O advogado Arnaldo Versiani, que já foi ministro classista
no TSE, promoveu de forma clara e metódica, em pouco mais de dez minutos, a
sustentação oral. Apontou erros, inclusive de soma, cometidos pela assessoria
do tribunal, nas planilhas e pareceres, tais como: (1) contar valores em dobro;
(2) exigir nota fiscal em demonstrativo de certo mês quando o efetivo pagamento
só ocorreu no mês seguinte; (3) qualificar de irregularidade o que era simples
impropriedade. O advogado pleiteou a aprovação das contas. O representante do
MP, procurador da república, em pouco mais de cinco minutos, reportou-se ao
parecer escrito da procuradoria, ressaltou alguns erros no trabalho da
assessoria do tribunal e opinou pela aprovação das contas. O procurador
encerrou a sua fala reafirmando a sua independência funcional, o seu
posicionamento como custos legis e repudiando as ofensas dirigidas contra a
sua corporação. Ao votarem, os ministros foram sucintos, salvo o relator. Todos
votaram pela aprovação das contas; alguns não aderiram às proposições do
relator.
Do que se viu e ouviu na sessão, conclui-se que faltou
isenção aos assessores do tribunal. O incenso que sobre eles fumigou o
presidente não afasta esta realidade: é possível trabalhar intensamente e varar
madrugadas com bons e maus propósitos. Prolixidade e substancialidade não se
confundem. Assim, também, não se há de confundir o trabalho do perito (investigar,
espiolhar, reunir dados e emitir parecer ou laudo) com o trabalho do juiz (fixar
os limites da lide, examinar a prova e julgar). O relator gastou mais de duas
horas para expor o seu voto quando menos de meia hora bastava para solucionar
um caso em que prevaleciam números e não idéias. Abusou da paciência do
público. Dicção ruim. Repetições enjoativas. Modulação na voz, do pico à
planura, em prejuízo da nitidez. Ocupou grande parte do tempo espiolhando peças
da assessoria do tribunal e da comissão composta de funcionários do Banco Central,
do Tribunal de Contas da União e da Receita Federal, o que revela deficiência
técnica na arte de julgar. O relator quis passar ao público a imagem de juiz meticuloso,
imparcial, a fim de camuflar argumentação capciosa. Aparentava o aborrecimento
de quem está sendo contrariado, como se os demais ministros houvessem dado sinal
antecipado de que não apoiariam manobras. Para compensar a frustração, o
relator usou circunlóquios. Nesse mecanismo compensatório, ele propôs a remessa
das contas da presidente reeleita aos órgãos fiscalizadores visando a um exame
mais demorado e votou pela aprovação com ressalvas, contentando parcialmente a assessoria
do tribunal, cujo parecer era pela rejeição das contas.

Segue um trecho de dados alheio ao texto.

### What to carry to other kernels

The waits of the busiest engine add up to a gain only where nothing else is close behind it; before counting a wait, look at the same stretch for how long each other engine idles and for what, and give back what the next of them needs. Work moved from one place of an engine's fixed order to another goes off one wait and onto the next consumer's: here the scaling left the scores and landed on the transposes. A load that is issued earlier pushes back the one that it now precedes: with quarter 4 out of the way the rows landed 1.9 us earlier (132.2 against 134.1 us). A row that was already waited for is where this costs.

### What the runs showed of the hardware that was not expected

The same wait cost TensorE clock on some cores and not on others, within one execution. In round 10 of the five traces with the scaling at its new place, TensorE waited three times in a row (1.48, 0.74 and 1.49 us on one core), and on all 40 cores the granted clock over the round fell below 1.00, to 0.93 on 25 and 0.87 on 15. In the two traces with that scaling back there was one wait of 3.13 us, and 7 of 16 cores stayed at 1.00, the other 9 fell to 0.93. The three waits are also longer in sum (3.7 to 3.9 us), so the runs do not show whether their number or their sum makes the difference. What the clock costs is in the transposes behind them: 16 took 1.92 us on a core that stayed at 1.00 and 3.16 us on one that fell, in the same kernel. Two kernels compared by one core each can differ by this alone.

Antes de encerrar a sessão, o presidente: (1) prodigalizou
elogios a Gilmar Mendes, o que seria desnecessário se o elogiado tivesse as
virtudes que lhe foram atribuídas; (2) louvou o trabalho dos assessores, o que
seria compreensível se houvesse ausência de erros e se não houvesse suspeita de
parcialidade; (3) comentou o exagero dos gastos nas campanhas eleitorais e a
necessidade de estabelecer limites, sendo que na presidencial deste ano, a campanha
da candidata do PT atingiu a cifra de 350 milhões de reais e a do candidato do
PSDB, a cifra de 290 milhões de reais; (4) citou países em que os gastos são
menores.
O golpe de Estado pela via judiciária ficou no limbo.